ENTRIES SHOWN:
◆ ◆ ◆ ◆ ◆

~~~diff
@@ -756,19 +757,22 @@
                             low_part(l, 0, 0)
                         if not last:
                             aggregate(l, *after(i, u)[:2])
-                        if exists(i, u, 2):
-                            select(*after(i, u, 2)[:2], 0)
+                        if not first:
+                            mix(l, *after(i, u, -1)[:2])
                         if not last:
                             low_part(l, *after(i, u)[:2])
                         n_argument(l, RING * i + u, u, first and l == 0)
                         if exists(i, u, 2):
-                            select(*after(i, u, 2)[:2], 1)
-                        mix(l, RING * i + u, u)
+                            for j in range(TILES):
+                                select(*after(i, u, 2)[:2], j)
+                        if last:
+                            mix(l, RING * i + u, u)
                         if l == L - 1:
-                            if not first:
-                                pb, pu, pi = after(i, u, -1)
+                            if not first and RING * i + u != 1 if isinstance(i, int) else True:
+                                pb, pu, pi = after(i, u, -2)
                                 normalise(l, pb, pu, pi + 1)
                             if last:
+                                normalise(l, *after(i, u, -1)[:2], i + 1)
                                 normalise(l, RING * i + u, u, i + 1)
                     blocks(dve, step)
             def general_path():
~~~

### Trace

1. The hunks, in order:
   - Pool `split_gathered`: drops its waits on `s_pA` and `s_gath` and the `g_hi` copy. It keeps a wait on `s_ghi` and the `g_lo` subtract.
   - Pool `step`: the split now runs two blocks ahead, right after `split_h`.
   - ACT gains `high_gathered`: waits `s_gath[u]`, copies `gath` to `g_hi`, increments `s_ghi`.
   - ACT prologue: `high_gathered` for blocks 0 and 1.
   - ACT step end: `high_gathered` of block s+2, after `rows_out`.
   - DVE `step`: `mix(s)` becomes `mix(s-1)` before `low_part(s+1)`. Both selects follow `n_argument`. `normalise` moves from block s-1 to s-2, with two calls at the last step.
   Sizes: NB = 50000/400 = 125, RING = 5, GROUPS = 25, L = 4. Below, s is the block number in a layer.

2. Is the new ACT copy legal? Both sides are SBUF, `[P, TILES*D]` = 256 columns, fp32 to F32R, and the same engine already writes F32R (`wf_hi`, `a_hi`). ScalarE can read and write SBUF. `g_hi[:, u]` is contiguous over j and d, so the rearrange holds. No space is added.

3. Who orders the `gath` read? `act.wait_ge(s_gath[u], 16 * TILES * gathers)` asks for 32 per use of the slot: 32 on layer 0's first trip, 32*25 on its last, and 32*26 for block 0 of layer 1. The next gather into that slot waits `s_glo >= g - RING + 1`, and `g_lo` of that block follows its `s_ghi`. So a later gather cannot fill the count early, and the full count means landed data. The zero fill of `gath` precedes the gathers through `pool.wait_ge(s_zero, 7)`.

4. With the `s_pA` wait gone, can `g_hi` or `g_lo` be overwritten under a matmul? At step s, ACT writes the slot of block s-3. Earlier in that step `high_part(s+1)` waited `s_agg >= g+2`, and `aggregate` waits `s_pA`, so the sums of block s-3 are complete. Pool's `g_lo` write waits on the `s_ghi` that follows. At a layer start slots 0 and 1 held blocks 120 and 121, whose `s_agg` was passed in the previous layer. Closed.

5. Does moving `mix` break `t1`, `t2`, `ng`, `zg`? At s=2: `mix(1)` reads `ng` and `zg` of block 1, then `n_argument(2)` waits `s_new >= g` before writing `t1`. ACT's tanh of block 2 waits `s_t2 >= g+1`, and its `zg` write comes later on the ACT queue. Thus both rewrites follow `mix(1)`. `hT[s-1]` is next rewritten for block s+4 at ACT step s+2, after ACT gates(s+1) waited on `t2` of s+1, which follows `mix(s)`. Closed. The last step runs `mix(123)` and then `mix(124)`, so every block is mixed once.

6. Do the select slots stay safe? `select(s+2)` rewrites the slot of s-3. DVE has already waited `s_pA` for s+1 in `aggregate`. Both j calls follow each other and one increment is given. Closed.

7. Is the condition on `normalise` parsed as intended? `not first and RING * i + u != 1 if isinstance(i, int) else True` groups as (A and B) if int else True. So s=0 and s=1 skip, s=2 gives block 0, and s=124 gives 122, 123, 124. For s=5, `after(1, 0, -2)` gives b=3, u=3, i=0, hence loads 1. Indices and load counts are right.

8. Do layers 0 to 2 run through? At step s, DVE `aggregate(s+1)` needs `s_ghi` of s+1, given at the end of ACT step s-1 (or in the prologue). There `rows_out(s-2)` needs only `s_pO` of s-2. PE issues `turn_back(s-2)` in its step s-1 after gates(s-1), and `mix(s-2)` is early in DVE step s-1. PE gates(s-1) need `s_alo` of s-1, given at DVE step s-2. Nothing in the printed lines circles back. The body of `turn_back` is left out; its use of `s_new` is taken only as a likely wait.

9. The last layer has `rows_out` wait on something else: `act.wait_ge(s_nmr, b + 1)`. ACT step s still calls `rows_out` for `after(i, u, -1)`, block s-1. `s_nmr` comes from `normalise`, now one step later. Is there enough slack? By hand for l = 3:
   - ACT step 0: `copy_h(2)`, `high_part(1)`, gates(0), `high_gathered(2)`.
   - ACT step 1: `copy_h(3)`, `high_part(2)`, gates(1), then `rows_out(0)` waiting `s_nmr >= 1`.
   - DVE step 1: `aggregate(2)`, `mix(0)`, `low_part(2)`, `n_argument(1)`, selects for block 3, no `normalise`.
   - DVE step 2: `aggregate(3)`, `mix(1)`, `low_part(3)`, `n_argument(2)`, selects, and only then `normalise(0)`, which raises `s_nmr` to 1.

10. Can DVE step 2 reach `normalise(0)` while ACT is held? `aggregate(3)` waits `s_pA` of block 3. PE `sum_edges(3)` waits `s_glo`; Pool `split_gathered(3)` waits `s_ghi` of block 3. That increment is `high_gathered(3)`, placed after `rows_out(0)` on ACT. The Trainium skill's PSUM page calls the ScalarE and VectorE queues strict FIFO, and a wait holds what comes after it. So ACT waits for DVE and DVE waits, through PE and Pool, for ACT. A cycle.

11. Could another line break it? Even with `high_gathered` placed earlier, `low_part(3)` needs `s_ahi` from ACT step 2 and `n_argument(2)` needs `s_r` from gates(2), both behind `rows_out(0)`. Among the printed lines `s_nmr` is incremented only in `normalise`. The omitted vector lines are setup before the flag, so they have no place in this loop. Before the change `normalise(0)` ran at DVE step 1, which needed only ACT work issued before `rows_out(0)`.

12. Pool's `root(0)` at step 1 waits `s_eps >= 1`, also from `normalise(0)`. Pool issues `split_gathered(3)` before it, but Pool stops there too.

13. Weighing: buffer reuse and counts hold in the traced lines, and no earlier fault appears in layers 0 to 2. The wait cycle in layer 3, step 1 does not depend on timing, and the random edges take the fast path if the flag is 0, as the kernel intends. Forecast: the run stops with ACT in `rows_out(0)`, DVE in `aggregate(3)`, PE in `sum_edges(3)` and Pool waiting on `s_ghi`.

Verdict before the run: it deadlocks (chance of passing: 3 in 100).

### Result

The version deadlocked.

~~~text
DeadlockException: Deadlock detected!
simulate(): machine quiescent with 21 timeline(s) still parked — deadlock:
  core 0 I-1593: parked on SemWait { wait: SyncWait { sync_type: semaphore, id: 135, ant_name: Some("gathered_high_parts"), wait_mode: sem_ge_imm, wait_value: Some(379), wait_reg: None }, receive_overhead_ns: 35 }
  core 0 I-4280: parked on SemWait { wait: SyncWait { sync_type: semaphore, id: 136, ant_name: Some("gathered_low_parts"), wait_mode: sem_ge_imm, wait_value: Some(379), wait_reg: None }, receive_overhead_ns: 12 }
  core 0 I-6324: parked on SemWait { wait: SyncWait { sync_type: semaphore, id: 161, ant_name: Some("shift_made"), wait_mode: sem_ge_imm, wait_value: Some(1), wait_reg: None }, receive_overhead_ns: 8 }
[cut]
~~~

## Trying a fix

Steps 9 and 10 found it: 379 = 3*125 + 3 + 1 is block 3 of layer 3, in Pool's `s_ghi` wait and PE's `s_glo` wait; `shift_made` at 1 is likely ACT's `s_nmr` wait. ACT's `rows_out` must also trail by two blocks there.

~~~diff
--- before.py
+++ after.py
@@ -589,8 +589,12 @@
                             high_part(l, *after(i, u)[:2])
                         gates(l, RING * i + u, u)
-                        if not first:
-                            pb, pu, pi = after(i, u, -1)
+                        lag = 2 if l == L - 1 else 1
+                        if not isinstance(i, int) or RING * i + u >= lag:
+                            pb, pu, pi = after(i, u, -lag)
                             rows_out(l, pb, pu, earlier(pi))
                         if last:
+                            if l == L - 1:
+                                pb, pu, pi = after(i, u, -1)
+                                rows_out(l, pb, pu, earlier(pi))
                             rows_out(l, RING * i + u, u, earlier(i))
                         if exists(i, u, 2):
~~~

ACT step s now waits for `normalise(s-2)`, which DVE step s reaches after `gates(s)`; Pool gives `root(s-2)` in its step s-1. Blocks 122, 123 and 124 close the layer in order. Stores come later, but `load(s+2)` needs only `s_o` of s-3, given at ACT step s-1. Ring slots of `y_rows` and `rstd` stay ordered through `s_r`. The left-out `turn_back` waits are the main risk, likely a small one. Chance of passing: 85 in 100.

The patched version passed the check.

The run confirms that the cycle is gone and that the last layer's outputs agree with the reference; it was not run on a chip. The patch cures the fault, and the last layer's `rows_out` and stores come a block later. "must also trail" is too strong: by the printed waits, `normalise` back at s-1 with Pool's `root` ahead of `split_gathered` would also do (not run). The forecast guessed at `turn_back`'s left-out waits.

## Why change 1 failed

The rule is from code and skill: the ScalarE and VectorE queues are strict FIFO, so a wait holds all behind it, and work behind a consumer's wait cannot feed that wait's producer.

◆ ◆ ◆ ◆ ◆

WORK INSTRUCTIONS: Quote the data above from the line containing "block s+2, after" to the line containing "2. Is the new", inclusive, and stop.

RESPONSE TO THIS EXERCISE:
   - ACT step end: `high_gathered` of block s+2, after `rows_out`.
   - DVE `step`: `mix(s)` becomes `mix(s-1)` before `low_part(s+1)`. Both selects follow `n_argument`. `normalise` moves from block s-1 to s-2, with two calls at the last step.
   Sizes: NB = 50000/400 = 125, RING = 5, GROUPS = 25, L = 4. Below, s is the block number in a layer.

2. Is the new ACT copy legal? Both sides are SBUF, `[P, TILES*D]` = 256 columns, fp32 to F32R, and the same engine already writes F32R (`wf_hi`, `a_hi`). ScalarE can read and write SBUF. `g_hi[:, u]` is contiguous over j and d, so the rearrange holds. No space is added.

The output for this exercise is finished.